▸ **What to work on**
The lines to repeat are those below from the one containing "- the loss of" down to the one containing "The kernel became", both included; reproduce them exactly and nothing else.

▸ **Given data**
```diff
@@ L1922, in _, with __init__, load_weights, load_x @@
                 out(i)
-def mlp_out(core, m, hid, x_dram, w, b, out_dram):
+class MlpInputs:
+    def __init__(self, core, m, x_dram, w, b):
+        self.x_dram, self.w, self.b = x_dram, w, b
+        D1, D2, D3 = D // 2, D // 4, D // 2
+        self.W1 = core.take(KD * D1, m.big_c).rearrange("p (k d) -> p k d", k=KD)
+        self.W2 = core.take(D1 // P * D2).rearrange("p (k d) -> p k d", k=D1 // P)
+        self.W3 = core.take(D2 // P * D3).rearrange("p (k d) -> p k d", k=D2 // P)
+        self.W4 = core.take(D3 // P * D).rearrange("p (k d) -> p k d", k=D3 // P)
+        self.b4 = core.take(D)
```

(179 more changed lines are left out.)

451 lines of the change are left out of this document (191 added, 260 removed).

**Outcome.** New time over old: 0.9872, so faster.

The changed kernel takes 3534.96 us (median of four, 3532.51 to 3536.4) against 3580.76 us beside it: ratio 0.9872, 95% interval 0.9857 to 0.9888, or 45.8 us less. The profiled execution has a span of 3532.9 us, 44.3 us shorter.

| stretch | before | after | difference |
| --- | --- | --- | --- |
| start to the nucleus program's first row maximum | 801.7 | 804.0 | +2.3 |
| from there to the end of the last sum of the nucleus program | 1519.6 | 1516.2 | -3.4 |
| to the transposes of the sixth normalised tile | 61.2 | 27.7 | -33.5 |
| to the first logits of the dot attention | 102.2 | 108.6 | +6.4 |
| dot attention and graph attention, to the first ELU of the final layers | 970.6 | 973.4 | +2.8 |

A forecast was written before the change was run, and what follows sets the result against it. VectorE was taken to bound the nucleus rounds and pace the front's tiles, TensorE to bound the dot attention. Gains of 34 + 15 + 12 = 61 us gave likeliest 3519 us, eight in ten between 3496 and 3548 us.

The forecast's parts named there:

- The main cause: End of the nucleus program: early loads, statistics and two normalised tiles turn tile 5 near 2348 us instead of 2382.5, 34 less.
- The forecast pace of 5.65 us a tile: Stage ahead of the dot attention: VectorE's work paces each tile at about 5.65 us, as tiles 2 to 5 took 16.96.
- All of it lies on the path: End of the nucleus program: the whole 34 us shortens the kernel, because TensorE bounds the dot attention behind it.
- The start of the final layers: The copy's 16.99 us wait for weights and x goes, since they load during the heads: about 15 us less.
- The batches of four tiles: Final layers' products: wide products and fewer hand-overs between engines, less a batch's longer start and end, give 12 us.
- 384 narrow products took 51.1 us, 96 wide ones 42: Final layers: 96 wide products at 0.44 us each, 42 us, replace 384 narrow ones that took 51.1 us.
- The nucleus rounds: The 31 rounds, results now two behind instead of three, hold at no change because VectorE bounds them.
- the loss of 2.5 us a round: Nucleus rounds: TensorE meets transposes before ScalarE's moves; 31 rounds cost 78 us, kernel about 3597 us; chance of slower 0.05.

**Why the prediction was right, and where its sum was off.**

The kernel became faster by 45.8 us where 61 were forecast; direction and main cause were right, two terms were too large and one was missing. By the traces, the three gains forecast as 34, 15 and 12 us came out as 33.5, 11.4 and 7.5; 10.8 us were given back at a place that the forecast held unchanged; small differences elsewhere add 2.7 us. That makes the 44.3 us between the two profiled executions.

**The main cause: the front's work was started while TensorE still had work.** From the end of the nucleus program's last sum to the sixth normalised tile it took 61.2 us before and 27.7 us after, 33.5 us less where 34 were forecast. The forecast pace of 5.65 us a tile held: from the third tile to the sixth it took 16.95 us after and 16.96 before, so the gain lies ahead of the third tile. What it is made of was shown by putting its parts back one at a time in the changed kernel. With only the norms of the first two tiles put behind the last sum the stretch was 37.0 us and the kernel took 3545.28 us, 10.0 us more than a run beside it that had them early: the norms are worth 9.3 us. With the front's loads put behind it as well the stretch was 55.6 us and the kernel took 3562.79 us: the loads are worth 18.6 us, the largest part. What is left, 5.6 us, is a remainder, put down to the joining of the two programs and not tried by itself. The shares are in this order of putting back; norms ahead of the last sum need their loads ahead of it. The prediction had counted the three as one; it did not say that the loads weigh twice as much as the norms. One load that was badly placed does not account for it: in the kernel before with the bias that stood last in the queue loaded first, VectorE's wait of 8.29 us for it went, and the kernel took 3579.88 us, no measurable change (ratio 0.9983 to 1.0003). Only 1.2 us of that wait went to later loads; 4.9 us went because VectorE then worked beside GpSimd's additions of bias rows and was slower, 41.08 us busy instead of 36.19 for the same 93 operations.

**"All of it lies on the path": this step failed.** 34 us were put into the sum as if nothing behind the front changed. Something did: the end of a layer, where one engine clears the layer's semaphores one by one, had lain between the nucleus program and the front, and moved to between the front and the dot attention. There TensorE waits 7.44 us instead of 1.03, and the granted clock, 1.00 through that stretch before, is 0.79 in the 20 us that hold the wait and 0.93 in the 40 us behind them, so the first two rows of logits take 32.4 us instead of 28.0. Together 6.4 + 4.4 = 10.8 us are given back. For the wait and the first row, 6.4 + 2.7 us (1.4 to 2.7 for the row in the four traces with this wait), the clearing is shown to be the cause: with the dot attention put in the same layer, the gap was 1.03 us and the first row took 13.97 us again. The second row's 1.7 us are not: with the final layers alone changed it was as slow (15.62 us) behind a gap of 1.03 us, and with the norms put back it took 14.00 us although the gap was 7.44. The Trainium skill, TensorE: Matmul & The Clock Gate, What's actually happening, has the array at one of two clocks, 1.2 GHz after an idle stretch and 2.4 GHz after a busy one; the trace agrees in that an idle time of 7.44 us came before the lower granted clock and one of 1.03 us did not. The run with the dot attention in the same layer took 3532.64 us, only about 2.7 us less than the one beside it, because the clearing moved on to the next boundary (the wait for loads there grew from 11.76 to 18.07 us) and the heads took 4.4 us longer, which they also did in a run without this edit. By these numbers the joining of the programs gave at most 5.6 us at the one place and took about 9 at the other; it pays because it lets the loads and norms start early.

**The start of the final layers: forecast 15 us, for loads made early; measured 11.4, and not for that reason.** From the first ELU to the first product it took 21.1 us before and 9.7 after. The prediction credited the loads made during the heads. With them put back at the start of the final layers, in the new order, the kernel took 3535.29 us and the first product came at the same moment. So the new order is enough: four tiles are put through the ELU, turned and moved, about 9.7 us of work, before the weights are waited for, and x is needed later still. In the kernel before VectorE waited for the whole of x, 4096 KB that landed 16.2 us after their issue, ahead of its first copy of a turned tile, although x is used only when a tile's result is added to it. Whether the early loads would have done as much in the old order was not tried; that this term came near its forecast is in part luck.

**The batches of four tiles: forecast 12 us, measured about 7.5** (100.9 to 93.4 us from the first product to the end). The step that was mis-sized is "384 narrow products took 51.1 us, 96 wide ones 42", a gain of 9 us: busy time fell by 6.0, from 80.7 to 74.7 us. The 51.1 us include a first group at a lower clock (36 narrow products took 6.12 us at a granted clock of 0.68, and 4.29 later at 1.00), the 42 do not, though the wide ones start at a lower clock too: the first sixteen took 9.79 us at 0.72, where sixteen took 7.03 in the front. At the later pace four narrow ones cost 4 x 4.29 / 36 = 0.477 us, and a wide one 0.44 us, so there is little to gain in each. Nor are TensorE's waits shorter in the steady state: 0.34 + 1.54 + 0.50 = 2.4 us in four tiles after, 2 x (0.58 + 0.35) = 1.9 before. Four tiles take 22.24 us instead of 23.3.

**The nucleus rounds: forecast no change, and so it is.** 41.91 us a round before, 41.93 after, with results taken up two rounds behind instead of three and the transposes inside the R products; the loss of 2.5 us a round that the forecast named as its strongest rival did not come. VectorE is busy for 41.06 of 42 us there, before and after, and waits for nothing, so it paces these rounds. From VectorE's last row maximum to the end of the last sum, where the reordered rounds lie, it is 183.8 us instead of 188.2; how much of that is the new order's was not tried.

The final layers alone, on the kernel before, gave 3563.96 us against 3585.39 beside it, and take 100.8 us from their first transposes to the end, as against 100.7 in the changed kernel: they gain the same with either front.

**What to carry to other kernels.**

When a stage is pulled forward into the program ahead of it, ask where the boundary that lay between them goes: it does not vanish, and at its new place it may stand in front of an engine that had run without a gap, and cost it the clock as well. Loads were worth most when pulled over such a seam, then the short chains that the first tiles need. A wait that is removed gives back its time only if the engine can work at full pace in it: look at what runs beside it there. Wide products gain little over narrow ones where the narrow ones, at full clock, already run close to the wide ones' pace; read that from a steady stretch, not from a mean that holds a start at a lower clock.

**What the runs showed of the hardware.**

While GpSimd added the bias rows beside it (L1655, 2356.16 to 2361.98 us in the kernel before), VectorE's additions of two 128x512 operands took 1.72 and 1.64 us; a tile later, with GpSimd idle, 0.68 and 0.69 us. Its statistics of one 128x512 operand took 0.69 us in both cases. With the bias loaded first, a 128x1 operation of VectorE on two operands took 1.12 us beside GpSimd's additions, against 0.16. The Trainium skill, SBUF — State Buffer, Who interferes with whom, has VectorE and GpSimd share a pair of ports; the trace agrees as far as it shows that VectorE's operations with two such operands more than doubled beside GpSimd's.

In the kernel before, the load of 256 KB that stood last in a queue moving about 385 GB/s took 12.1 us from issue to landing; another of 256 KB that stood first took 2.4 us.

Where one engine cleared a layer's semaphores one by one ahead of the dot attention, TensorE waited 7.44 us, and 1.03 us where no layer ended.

▸ **Reply**
- the loss of 2.5 us a round: Nucleus rounds: TensorE meets transposes before ScalarE's moves; 31 rounds cost 78 us, kernel about 3597 us; chance of slower 0.05.

**Why the prediction was right, and where its sum was off.**

The kernel became faster by 45.8 us where 61 were forecast; direction and main cause were right, two terms were too large and one was missing. By the traces, the three gains forecast as 34, 15 and 12 us came out as 33.5, 11.4 and 7.5; 10.8 us were given back at a place that the forecast held unchanged; small differences elsewhere add 2.7 us. That makes the 44.3 us between the two profiled executions.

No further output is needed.